HIIT vs Concurrent Training Battles Oxidative Stress in Postmenopausal Obese Women
A 12-week RCT compares HIIT and combined endurance-strength training on oxidative stress, inflammation, and cardiometabolic risk in obese postmenopausal women.
Summary
Menopause accelerates body composition changes and raises cardiometabolic risk partly through increased oxidative stress. This completed clinical trial enrolled 45 sedentary obese postmenopausal women and randomly assigned them to 12 weeks of high-intensity interval training, concurrent endurance plus strength training, or a control group. Both exercise protocols were performed three times per week, with HIIT alternating high- and low-intensity running intervals and concurrent training combining aerobic work with resistance exercises. The study measured body composition, cardiometabolic indices, and oxidative stress markers before and after the intervention. Results are not yet published, but the design directly addresses whether one exercise modality outperforms the other in reducing inflammation and metabolic dysfunction — a clinically meaningful question for millions of postmenopausal women seeking safe, effective, drug-free interventions.
Detailed Summary
Menopause is a major inflection point for women's cardiometabolic health. Declining estrogen disrupts fat distribution, raises blood pressure, worsens lipid profiles, and amplifies oxidative stress — a state in which reactive oxygen species outpace the body's antioxidant defenses. Chronic oxidative stress is now recognized as a driver of atherosclerosis, insulin resistance, and accelerated aging. Non-pharmacological strategies that durably reduce oxidative burden are therefore a high priority for researchers and clinicians alike.
This randomized controlled trial, sponsored by the University of Valladolid and registered as NCT07302191, enrolled 45 sedentary obese postmenopausal women and divided them into three groups: high-intensity interval training (HIIT), concurrent training (aerobic plus resistance), and a passive control. HIIT involved alternating 60-second bouts at 85–95% maximum heart rate with 60-second recovery intervals at 55–60% HRmax. Concurrent training paired aerobic work at 55–75% HRmax with two sets of resistance exercises at 55–75% of one-repetition maximum across eight stations. Both programs ran for 12 weeks, three sessions per week.
Primary outcomes included body composition, a panel of cardiometabolic indices, and biomarkers of oxidative stress and inflammation measured at baseline and after the 12-week program. The study is listed as completed with a December 2025 end date, though full results have not yet been peer-reviewed or published.
The clinical implications are significant. If HIIT proves superior, its time-efficiency makes it attractive for busy patients. If concurrent training performs better, its dual benefit of preserving muscle mass while improving aerobic capacity aligns well with the sarcopenia risk that accompanies menopause. Either finding will help clinicians tailor exercise prescriptions for this vulnerable population.
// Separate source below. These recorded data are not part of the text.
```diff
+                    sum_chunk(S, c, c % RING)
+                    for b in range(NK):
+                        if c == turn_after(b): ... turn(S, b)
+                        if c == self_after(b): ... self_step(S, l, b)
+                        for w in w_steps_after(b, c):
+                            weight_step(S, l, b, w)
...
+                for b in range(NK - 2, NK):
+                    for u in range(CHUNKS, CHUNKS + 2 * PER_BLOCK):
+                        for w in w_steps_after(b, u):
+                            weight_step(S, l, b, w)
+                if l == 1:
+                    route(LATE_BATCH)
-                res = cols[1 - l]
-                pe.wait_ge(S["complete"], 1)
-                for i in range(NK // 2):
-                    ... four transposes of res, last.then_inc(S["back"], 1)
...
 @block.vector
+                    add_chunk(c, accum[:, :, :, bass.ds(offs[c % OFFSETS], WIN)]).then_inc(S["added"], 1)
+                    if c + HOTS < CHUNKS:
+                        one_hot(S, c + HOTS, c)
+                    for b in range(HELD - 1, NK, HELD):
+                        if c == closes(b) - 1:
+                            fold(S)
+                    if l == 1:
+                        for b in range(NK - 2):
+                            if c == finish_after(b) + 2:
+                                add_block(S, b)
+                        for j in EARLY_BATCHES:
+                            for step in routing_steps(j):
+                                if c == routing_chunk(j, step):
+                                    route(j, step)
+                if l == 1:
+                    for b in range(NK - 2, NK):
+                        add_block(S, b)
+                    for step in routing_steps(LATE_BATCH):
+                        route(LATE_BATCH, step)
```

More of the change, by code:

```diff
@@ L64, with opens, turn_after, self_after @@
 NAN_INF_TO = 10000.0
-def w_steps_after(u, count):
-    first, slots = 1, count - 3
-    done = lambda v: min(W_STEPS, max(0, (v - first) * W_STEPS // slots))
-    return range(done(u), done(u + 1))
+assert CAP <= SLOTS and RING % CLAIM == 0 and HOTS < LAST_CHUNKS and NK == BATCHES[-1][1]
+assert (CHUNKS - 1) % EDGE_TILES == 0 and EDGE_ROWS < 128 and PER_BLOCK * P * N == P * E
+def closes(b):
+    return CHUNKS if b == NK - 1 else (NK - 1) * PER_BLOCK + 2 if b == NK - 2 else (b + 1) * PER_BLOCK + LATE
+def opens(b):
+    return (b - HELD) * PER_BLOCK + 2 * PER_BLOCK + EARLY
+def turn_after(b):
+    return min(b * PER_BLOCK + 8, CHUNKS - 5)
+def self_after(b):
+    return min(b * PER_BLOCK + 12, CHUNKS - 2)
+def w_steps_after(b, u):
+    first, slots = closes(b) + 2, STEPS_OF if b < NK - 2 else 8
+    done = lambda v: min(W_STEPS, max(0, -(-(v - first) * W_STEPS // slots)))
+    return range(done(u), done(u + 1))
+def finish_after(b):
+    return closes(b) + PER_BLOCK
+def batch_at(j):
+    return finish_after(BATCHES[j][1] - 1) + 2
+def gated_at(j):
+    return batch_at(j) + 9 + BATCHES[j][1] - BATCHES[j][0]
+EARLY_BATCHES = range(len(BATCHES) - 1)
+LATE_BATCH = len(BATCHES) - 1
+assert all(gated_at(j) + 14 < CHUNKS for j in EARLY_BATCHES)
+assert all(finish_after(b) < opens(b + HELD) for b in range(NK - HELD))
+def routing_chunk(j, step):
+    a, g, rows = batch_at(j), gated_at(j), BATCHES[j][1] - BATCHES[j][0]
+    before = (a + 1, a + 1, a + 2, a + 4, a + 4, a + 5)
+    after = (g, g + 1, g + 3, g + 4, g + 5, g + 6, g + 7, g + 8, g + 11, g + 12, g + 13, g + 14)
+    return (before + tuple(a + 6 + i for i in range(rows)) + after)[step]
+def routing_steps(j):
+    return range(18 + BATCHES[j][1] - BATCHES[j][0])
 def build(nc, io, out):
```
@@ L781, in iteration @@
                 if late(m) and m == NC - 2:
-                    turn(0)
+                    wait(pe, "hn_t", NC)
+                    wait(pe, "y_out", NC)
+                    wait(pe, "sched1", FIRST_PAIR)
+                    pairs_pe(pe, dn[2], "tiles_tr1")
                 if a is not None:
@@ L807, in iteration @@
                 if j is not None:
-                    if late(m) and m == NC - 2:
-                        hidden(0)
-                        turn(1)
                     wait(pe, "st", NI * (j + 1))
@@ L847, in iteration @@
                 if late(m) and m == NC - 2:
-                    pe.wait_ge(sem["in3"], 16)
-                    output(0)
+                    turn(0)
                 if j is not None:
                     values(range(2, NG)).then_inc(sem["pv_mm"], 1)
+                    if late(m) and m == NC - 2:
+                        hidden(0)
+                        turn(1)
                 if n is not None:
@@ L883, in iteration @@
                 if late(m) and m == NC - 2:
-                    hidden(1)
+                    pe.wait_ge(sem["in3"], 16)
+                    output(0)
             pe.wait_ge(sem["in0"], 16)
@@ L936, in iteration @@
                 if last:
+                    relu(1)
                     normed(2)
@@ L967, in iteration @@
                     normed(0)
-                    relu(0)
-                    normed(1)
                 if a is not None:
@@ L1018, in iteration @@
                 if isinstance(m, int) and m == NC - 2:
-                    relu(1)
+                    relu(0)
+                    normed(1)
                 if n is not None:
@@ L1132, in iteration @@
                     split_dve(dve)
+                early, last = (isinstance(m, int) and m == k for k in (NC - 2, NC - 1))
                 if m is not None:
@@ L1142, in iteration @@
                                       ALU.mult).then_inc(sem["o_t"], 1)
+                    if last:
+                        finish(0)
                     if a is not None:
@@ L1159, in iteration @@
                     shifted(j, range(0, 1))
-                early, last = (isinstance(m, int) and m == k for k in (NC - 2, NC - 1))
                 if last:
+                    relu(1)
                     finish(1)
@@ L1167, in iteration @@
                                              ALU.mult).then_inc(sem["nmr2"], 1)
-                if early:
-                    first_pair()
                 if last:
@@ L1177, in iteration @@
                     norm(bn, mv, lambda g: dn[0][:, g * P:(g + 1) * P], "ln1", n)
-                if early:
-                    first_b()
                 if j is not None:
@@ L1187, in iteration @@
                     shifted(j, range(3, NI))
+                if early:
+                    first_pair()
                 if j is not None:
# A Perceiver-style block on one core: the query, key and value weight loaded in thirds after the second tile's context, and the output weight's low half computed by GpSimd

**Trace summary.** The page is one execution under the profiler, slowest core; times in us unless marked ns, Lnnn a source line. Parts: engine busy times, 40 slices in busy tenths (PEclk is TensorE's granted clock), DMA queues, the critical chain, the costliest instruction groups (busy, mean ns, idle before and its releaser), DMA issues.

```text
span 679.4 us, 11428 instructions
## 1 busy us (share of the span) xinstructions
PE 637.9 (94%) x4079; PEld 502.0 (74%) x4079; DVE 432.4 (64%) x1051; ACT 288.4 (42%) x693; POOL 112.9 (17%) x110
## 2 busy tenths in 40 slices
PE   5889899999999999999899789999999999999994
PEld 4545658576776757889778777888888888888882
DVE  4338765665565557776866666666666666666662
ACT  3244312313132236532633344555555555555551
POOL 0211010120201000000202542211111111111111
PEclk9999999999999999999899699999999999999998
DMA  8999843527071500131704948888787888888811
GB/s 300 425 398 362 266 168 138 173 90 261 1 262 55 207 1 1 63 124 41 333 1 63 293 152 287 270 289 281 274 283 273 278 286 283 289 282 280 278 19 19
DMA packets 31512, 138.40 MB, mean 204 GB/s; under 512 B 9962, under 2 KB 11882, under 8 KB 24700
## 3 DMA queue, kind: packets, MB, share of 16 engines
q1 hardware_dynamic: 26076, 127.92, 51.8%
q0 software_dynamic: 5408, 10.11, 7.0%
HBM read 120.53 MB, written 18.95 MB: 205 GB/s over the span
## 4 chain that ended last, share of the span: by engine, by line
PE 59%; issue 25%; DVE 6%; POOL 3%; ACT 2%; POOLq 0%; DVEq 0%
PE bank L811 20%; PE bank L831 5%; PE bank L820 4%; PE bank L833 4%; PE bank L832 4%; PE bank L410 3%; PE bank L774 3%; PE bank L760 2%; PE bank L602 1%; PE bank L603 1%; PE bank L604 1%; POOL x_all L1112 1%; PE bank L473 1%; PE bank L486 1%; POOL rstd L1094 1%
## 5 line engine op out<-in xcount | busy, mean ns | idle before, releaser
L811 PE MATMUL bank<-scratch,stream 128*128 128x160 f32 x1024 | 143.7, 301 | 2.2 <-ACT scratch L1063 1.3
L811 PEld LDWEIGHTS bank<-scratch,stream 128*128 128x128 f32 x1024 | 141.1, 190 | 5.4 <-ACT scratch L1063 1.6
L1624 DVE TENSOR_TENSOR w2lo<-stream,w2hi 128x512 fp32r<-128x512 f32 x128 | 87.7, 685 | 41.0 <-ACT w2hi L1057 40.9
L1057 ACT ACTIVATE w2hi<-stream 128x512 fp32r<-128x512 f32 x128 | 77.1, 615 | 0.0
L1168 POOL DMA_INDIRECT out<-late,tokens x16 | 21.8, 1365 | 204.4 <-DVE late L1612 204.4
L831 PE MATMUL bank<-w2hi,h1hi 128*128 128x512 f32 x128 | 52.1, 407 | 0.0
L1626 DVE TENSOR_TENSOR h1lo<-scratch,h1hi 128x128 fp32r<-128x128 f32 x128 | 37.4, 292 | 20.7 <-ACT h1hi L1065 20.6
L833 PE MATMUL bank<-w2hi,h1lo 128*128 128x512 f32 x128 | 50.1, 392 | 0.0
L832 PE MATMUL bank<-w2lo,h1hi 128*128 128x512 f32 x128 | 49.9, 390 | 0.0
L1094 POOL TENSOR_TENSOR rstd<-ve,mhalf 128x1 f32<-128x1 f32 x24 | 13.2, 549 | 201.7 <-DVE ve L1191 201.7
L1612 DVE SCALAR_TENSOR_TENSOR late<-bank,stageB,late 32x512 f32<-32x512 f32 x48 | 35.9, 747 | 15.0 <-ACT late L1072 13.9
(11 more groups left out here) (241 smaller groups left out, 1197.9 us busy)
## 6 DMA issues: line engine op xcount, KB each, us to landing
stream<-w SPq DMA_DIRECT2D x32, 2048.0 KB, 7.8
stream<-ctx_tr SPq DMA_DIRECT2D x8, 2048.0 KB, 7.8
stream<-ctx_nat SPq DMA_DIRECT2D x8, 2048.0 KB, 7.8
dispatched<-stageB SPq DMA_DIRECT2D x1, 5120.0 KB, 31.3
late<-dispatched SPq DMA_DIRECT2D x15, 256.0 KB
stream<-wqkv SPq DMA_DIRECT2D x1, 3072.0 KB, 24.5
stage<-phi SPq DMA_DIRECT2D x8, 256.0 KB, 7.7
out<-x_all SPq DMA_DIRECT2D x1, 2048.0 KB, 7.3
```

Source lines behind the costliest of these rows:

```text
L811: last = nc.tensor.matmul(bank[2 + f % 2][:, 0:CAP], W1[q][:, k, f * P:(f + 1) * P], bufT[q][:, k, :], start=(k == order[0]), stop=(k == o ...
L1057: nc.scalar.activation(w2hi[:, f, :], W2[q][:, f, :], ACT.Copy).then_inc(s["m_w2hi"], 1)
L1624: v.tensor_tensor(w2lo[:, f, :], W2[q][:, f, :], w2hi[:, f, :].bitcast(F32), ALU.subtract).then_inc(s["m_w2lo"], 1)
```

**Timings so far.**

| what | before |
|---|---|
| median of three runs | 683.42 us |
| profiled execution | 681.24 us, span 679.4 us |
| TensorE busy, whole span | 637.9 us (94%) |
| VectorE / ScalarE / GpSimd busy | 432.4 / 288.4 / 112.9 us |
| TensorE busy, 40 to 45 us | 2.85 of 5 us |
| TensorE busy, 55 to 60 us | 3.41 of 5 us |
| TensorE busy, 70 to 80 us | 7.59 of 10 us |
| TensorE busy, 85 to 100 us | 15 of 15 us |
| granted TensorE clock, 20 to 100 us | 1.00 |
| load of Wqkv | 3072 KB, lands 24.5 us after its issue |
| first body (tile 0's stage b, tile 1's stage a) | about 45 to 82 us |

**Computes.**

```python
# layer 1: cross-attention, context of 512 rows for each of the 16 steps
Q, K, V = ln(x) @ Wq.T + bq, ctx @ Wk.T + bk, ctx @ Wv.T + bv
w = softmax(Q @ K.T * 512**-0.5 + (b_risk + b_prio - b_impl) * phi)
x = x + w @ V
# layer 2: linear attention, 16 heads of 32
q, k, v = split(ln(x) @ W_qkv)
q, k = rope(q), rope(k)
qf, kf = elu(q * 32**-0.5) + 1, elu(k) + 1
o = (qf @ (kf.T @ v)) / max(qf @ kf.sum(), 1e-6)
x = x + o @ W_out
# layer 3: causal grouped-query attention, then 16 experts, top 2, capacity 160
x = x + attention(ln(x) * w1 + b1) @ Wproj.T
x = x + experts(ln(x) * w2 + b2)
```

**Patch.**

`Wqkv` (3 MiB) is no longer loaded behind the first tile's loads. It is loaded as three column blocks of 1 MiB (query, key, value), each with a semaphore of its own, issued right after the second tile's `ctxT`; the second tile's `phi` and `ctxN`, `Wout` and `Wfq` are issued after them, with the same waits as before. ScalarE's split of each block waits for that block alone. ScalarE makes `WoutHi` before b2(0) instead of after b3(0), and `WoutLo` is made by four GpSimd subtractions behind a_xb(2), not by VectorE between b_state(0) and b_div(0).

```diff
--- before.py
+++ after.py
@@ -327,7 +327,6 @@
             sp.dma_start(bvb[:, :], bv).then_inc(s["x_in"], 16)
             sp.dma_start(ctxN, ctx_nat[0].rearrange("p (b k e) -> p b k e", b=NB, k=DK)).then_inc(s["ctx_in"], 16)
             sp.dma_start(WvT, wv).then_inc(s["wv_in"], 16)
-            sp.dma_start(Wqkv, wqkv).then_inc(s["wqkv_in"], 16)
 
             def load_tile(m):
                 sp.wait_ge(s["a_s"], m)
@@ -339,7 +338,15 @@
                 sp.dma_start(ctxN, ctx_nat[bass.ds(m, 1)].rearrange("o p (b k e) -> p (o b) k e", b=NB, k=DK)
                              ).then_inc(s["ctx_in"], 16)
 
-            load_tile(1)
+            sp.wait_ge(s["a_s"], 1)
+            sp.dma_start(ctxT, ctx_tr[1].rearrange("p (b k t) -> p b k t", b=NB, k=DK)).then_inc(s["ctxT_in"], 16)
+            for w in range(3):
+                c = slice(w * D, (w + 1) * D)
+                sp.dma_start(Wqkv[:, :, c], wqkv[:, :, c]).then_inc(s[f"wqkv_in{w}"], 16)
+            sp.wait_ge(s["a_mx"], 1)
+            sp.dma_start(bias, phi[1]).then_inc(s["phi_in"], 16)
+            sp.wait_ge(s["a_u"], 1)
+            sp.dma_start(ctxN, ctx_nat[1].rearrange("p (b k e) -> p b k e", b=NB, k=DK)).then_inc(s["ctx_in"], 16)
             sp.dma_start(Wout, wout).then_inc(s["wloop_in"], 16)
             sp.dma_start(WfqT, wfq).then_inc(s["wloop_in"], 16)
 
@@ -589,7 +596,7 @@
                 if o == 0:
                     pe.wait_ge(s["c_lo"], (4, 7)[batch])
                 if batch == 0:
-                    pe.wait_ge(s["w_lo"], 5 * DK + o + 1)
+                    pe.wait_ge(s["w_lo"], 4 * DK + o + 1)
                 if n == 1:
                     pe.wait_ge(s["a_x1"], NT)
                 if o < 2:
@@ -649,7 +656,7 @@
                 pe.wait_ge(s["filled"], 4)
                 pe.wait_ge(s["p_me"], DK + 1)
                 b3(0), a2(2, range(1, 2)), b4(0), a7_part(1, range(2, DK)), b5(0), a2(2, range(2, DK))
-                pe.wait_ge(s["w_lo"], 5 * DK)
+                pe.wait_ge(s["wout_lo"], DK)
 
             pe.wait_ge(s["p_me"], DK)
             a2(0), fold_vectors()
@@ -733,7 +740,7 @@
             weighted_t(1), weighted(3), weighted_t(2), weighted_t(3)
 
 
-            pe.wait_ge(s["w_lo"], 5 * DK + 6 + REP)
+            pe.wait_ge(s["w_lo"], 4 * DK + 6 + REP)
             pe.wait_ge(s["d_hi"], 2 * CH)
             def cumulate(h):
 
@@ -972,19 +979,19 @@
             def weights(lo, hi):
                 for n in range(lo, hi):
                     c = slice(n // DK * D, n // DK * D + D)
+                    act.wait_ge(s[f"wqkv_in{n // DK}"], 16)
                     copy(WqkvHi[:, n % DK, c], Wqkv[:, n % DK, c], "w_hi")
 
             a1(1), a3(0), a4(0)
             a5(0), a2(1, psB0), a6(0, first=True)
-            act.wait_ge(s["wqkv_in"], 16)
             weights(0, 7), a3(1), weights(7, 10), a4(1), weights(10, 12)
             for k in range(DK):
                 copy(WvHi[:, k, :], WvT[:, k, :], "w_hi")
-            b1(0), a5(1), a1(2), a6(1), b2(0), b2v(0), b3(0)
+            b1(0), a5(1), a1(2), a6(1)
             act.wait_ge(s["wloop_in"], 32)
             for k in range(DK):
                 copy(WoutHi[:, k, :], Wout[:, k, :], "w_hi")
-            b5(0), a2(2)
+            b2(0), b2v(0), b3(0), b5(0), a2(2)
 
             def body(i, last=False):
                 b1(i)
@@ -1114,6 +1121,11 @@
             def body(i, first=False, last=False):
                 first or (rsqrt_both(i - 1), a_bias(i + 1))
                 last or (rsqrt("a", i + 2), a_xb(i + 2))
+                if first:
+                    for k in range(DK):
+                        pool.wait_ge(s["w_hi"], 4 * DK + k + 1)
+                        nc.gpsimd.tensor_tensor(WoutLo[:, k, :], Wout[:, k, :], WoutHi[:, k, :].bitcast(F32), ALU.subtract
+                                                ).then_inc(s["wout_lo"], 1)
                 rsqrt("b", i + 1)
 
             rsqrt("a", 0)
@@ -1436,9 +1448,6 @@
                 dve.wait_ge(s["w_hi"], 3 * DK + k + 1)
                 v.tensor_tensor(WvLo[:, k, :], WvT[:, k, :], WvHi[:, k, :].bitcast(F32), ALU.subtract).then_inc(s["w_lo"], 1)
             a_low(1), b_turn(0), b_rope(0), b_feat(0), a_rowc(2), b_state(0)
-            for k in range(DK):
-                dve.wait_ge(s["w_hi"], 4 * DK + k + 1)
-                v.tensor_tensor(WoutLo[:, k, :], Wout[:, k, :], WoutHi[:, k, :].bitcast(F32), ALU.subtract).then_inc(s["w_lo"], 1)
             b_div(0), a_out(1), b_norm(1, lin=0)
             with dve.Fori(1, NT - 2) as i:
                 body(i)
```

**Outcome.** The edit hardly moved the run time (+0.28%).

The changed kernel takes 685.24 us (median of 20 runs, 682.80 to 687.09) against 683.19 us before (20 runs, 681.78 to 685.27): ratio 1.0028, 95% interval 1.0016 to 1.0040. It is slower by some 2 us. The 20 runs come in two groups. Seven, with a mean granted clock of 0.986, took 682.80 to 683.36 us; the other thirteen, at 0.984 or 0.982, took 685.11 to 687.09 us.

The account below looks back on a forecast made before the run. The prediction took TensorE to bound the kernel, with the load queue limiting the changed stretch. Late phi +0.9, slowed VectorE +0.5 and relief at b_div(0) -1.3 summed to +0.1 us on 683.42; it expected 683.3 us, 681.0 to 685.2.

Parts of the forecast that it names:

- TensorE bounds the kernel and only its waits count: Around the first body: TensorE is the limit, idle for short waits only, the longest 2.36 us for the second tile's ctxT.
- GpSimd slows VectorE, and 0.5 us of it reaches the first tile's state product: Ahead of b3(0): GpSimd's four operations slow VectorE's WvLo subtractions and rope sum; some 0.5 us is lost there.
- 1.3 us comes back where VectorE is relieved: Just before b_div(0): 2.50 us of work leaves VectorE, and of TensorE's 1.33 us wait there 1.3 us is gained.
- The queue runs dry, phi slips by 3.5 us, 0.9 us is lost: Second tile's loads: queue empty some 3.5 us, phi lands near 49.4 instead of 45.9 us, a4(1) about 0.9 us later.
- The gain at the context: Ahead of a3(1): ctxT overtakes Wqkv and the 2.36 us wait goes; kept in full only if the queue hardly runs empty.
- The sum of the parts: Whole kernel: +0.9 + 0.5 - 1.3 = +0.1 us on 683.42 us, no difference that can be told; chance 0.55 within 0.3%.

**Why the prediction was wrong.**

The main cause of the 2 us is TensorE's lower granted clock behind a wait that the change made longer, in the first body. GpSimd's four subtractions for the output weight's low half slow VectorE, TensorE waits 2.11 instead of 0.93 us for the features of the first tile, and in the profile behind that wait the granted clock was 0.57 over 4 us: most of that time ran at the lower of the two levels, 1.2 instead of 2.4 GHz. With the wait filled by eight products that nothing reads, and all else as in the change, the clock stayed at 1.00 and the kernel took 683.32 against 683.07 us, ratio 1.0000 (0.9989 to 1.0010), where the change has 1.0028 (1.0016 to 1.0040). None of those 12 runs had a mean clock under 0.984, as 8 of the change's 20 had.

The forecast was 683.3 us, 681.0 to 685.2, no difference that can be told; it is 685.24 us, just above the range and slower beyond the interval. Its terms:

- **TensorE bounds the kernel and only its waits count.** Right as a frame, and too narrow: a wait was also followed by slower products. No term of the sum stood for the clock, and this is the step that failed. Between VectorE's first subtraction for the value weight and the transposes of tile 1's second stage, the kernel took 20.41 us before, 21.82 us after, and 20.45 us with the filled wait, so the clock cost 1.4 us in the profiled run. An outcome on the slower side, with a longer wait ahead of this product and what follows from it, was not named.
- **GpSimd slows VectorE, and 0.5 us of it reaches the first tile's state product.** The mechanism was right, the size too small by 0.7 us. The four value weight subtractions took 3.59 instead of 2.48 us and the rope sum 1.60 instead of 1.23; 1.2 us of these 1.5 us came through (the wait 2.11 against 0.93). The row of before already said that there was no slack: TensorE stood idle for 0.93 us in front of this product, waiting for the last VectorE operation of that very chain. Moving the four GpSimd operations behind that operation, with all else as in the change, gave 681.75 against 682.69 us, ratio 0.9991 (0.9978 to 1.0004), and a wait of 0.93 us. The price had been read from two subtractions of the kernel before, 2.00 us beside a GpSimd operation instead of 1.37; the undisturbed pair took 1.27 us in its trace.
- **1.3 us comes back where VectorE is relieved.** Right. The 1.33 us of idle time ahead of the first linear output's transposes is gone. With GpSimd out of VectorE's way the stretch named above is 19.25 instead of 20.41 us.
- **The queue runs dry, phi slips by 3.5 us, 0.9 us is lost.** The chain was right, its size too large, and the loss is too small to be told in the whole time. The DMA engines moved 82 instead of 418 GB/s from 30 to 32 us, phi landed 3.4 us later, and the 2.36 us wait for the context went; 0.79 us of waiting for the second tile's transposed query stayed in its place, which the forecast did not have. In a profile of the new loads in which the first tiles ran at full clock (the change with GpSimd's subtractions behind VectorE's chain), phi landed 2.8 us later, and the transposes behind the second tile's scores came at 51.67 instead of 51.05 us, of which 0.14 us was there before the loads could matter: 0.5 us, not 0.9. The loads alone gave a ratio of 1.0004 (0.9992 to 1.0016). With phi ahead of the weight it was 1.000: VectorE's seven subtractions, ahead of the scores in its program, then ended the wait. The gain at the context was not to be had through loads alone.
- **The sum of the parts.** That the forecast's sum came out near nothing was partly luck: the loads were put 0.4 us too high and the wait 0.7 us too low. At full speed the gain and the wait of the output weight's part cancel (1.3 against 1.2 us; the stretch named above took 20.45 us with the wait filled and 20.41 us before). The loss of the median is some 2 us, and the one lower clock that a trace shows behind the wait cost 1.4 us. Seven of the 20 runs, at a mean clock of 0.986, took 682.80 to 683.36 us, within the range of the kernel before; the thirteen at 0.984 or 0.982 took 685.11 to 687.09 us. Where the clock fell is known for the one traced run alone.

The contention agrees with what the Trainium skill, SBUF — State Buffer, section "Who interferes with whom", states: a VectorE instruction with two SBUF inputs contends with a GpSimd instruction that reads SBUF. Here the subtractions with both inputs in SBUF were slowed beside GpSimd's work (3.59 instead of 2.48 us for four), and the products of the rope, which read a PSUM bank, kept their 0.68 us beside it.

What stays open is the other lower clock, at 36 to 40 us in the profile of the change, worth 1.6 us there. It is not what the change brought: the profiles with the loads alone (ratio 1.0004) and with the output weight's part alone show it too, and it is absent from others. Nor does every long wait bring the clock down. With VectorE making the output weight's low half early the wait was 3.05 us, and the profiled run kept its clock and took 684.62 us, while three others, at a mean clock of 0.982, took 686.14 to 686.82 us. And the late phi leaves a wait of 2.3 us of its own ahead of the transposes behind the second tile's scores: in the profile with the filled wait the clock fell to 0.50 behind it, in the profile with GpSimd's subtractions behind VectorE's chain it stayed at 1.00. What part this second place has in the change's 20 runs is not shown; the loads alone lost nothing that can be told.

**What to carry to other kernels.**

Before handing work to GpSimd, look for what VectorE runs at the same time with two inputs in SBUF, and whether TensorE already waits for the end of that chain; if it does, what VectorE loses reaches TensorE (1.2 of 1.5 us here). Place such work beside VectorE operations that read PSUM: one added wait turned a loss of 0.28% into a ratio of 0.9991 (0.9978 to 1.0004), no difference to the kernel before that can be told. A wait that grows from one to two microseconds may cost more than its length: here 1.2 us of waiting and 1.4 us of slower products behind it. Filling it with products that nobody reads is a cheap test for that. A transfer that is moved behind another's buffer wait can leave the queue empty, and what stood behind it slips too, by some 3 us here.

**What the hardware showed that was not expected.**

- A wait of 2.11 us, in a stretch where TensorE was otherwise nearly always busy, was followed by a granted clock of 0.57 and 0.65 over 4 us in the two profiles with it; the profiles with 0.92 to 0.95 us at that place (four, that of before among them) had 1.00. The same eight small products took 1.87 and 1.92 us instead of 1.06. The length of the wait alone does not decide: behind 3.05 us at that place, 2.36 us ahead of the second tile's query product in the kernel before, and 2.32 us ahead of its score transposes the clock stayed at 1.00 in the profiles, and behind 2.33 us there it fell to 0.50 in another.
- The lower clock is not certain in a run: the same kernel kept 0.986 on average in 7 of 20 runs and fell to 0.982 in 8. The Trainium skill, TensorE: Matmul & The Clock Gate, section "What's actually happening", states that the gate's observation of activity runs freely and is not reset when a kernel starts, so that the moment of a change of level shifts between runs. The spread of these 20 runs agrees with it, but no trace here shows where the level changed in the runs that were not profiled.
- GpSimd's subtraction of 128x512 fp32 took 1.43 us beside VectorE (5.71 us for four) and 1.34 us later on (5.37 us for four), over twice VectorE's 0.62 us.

Caveats include a modest sample size of 45 (58 enrolled, suggesting dropout), an all-female postmenopausal cohort limiting generalizability, and the absence of published results — conclusions await peer review.
Key Findings
- Both HIIT and concurrent training were tested as 12-week, 3x/week interventions targeting oxidative stress in postmenopausal obese women.
- HIIT protocol used 85–95% HRmax intervals, pushing cardiovascular intensity well above typical moderate-exercise recommendations.
- Concurrent training combined aerobic and resistance work, addressing both cardiometabolic risk and muscle preservation simultaneously.
- Oxidative stress and cardiometabolic indices were primary endpoints, directly linking exercise type to biological aging mechanisms.
- Trial is completed; published results will clarify which modality best reduces inflammation and metabolic risk in this high-risk group.
Methodology
Randomized controlled trial with 45 sedentary obese postmenopausal women assigned to HIIT, concurrent endurance-plus-strength training, or a passive control group across 12 weeks. Outcomes included body composition, cardiometabolic biomarkers, and oxidative stress markers assessed at baseline and post-intervention. The original enrollment was 58 participants, indicating some dropout before final analysis.
Study Limitations
Summary is based on the abstract only; full results, effect sizes, and statistical analyses are not yet available as of this entry. The sample size of 45 (with 58 originally enrolled) is modest, and the all-postmenopausal obese female cohort limits generalizability to other populations. Absence of dietary control data and potential for performance bias in open-label exercise trials are additional considerations.